PROBLEM REQUIREMENTS: Without changing a character, output all of the records.
*** Opening DATA EXTRACT ***
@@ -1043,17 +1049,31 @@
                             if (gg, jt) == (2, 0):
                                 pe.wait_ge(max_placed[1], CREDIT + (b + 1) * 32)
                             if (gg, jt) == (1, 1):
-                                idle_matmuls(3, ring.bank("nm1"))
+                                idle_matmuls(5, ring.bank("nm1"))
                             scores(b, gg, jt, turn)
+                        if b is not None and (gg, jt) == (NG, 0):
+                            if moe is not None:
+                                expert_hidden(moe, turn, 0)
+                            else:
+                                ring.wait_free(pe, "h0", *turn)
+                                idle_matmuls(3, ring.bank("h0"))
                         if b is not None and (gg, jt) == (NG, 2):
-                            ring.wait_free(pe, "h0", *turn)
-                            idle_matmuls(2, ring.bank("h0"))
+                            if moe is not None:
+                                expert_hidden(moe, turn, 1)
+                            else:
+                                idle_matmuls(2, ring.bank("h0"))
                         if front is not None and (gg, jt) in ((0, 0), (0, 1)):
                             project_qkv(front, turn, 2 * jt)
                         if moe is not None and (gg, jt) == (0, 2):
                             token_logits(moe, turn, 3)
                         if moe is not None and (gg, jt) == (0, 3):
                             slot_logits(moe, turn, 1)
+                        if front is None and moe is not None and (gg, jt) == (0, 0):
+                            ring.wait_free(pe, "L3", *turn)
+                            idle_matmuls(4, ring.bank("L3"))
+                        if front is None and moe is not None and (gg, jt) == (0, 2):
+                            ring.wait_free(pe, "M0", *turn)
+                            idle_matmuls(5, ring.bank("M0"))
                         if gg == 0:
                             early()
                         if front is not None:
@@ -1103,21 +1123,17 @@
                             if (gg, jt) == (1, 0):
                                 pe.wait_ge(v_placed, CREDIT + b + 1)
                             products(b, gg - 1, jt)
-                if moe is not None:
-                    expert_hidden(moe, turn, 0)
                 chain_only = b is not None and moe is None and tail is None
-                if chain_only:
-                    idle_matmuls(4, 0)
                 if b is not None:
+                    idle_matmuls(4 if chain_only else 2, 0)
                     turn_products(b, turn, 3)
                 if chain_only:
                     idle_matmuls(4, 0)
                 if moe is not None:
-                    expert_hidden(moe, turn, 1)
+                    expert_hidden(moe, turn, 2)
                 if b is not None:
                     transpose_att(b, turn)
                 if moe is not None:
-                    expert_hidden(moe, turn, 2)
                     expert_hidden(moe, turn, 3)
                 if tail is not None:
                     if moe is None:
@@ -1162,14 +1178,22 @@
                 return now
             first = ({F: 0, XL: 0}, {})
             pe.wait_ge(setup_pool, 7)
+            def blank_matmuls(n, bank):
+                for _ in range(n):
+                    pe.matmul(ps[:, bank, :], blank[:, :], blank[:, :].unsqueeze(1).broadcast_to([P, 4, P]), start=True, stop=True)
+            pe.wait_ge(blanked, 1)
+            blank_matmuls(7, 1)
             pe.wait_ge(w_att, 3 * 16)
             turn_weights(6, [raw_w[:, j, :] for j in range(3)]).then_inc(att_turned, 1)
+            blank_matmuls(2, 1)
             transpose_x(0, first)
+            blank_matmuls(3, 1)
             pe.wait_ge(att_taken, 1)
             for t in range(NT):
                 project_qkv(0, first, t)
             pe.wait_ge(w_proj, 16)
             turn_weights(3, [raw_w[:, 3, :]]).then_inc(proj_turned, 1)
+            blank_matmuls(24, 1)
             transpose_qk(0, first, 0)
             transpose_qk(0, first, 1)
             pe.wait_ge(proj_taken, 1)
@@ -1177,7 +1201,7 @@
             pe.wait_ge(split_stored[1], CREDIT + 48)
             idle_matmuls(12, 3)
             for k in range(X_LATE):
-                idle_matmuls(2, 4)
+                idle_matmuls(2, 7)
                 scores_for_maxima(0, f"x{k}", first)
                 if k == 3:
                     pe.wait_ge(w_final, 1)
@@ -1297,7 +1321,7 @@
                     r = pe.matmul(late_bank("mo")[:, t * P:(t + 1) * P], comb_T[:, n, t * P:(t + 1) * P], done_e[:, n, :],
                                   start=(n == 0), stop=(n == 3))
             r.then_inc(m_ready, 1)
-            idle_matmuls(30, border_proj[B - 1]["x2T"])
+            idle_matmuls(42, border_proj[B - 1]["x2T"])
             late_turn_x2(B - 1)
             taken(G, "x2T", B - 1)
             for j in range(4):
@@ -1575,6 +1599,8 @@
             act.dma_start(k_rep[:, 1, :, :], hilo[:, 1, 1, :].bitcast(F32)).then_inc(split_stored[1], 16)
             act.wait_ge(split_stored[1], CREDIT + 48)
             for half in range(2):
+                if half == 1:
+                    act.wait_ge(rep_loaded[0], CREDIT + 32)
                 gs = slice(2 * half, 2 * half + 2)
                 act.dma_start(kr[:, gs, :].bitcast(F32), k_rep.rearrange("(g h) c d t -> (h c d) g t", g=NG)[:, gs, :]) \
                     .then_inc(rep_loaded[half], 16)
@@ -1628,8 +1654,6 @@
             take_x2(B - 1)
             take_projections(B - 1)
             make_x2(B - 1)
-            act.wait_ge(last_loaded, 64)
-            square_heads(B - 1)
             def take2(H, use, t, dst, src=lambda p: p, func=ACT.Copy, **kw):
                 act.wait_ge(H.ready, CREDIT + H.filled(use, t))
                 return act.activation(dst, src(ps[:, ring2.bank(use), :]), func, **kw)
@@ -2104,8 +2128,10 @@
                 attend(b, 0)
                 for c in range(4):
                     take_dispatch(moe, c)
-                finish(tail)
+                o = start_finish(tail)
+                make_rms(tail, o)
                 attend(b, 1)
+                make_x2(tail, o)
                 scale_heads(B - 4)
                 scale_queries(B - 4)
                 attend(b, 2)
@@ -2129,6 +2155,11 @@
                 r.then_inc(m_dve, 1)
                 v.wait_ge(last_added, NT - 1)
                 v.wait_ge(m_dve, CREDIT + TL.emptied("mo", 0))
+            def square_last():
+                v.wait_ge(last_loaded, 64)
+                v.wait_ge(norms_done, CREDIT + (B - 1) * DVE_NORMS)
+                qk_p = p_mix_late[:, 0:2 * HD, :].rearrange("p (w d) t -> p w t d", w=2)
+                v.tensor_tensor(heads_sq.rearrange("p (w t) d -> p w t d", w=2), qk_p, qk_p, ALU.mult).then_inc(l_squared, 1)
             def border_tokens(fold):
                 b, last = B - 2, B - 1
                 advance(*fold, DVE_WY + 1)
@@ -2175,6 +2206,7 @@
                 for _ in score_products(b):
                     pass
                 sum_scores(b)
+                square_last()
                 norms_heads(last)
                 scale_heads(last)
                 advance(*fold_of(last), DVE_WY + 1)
*** Closing DATA EXTRACT ***
WRITTEN REPLY:
@@ -1043,17 +1049,31 @@
                             if (gg, jt) == (2, 0):
                                 pe.wait_ge(max_placed[1], CREDIT + (b + 1) * 32)
                             if (gg, jt) == (1, 1):
-                                idle_matmuls(3, ring.bank("nm1"))
+                                idle_matmuls(5, ring.bank("nm1"))
                             scores(b, gg, jt, turn)
+                        if b is not None and (gg, jt) == (NG, 0):
+                            if moe is not None:
+                                expert_hidden(moe, turn, 0)
+                            else:
+                                ring.wait_free(pe, "h0", *turn)
+                                idle_matmuls(3, ring.bank("h0"))
                         if b is not None and (gg, jt) == (NG, 2):
-                            ring.wait_free(pe, "h0", *turn)
-                            idle_matmuls(2, ring.bank("h0"))
+                            if moe is not None:
+                                expert_hidden(moe, turn, 1)
+                            else:
+                                idle_matmuls(2, ring.bank("h0"))
                         if front is not None and (gg, jt) in ((0, 0), (0, 1)):
                             project_qkv(front, turn, 2 * jt)
                         if moe is not None and (gg, jt) == (0, 2):
                             token_logits(moe, turn, 3)
                         if moe is not None and (gg, jt) == (0, 3):
                             slot_logits(moe, turn, 1)
+                        if front is None and moe is not None and (gg, jt) == (0, 0):
+                            ring.wait_free(pe, "L3", *turn)
+                            idle_matmuls(4, ring.bank("L3"))
+                        if front is None and moe is not None and (gg, jt) == (0, 2):
+                            ring.wait_free(pe, "M0", *turn)
+                            idle_matmuls(5, ring.bank("M0"))
                         if gg == 0:
                             early()
                         if front is not None:
@@ -1103,21 +1123,17 @@
                             if (gg, jt) == (1, 0):
                                 pe.wait_ge(v_placed, CREDIT + b + 1)
                             products(b, gg - 1, jt)
-                if moe is not None:
-                    expert_hidden(moe, turn, 0)
                 chain_only = b is not None and moe is None and tail is None
-                if chain_only:
-                    idle_matmuls(4, 0)
                 if b is not None:
+                    idle_matmuls(4 if chain_only else 2, 0)
                     turn_products(b, turn, 3)
                 if chain_only:
                     idle_matmuls(4, 0)
                 if moe is not None:
-                    expert_hidden(moe, turn, 1)
+                    expert_hidden(moe, turn, 2)
                 if b is not None:
                     transpose_att(b, turn)
                 if moe is not None:
-                    expert_hidden(moe, turn, 2)
                     expert_hidden(moe, turn, 3)
                 if tail is not None:
                     if moe is None:
@@ -1162,14 +1178,22 @@
                 return now
             first = ({F: 0, XL: 0}, {})
             pe.wait_ge(setup_pool, 7)
+            def blank_matmuls(n, bank):
+                for _ in range(n):
+                    pe.matmul(ps[:, bank, :], blank[:, :], blank[:, :].unsqueeze(1).broadcast_to([P, 4, P]), start=True, stop=True)
+            pe.wait_ge(blanked, 1)
+            blank_matmuls(7, 1)
             pe.wait_ge(w_att, 3 * 16)
             turn_weights(6, [raw_w[:, j, :] for j in range(3)]).then_inc(att_turned, 1)
+            blank_matmuls(2, 1)
             transpose_x(0, first)
+            blank_matmuls(3, 1)
             pe.wait_ge(att_taken, 1)
             for t in range(NT):
                 project_qkv(0, first, t)
             pe.wait_ge(w_proj, 16)
             turn_weights(3, [raw_w[:, 3, :]]).then_inc(proj_turned, 1)
+            blank_matmuls(24, 1)
             transpose_qk(0, first, 0)
             transpose_qk(0, first, 1)
             pe.wait_ge(proj_taken, 1)
@@ -1177,7 +1201,7 @@
             pe.wait_ge(split_stored[1], CREDIT + 48)
             idle_matmuls(12, 3)
             for k in range(X_LATE):
-                idle_matmuls(2, 4)
+                idle_matmuls(2, 7)
                 scores_for_maxima(0, f"x{k}", first)
                 if k == 3:
                     pe.wait_ge(w_final, 1)
@@ -1297,7 +1321,7 @@
                     r = pe.matmul(late_bank("mo")[:, t * P:(t + 1) * P], comb_T[:, n, t * P:(t + 1) * P], done_e[:, n, :],
                                   start=(n == 0), stop=(n == 3))
             r.then_inc(m_ready, 1)
-            idle_matmuls(30, border_proj[B - 1]["x2T"])
+            idle_matmuls(42, border_proj[B - 1]["x2T"])
             late_turn_x2(B - 1)
             taken(G, "x2T", B - 1)
             for j in range(4):
@@ -1575,6 +1599,8 @@
             act.dma_start(k_rep[:, 1, :, :], hilo[:, 1, 1, :].bitcast(F32)).then_inc(split_stored[1], 16)
             act.wait_ge(split_stored[1], CREDIT + 48)
             for half in range(2):
+                if half == 1:
+                    act.wait_ge(rep_loaded[0], CREDIT + 32)
                 gs = slice(2 * half, 2 * half + 2)
                 act.dma_start(kr[:, gs, :].bitcast(F32), k_rep.rearrange("(g h) c d t -> (h c d) g t", g=NG)[:, gs, :]) \
                     .then_inc(rep_loaded[half], 16)
@@ -1628,8 +1654,6 @@
             take_x2(B - 1)
             take_projections(B - 1)
             make_x2(B - 1)
-            act.wait_ge(last_loaded, 64)
-            square_heads(B - 1)
             def take2(H, use, t, dst, src=lambda p: p, func=ACT.Copy, **kw):
                 act.wait_ge(H.ready, CREDIT + H.filled(use, t))
                 return act.activation(dst, src(ps[:, ring2.bank(use), :]), func, **kw)
@@ -2104,8 +2128,10 @@
                 attend(b, 0)
                 for c in range(4):
                     take_dispatch(moe, c)
-                finish(tail)
+                o = start_finish(tail)
+                make_rms(tail, o)
                 attend(b, 1)
+                make_x2(tail, o)
                 scale_heads(B - 4)
                 scale_queries(B - 4)
                 attend(b, 2)
@@ -2129,6 +2155,11 @@
                 r.then_inc(m_dve, 1)
                 v.wait_ge(last_added, NT - 1)
                 v.wait_ge(m_dve, CREDIT + TL.emptied("mo", 0))
+            def square_last():
+                v.wait_ge(last_loaded, 64)
+                v.wait_ge(norms_done, CREDIT + (B - 1) * DVE_NORMS)
+                qk_p = p_mix_late[:, 0:2 * HD, :].rearrange("p (w d) t -> p w t d", w=2)
+                v.tensor_tensor(heads_sq.rearrange("p (w t) d -> p w t d", w=2), qk_p, qk_p, ALU.mult).then_inc(l_squared, 1)
             def border_tokens(fold):
                 b, last = B - 2, B - 1
                 advance(*fold, DVE_WY + 1)
@@ -2175,6 +2206,7 @@
                 for _ in score_products(b):
                     pass
                 sum_scores(b)
+                square_last()
                 norms_heads(last)
                 scale_heads(last)
                 advance(*fold_of(last), DVE_WY + 1)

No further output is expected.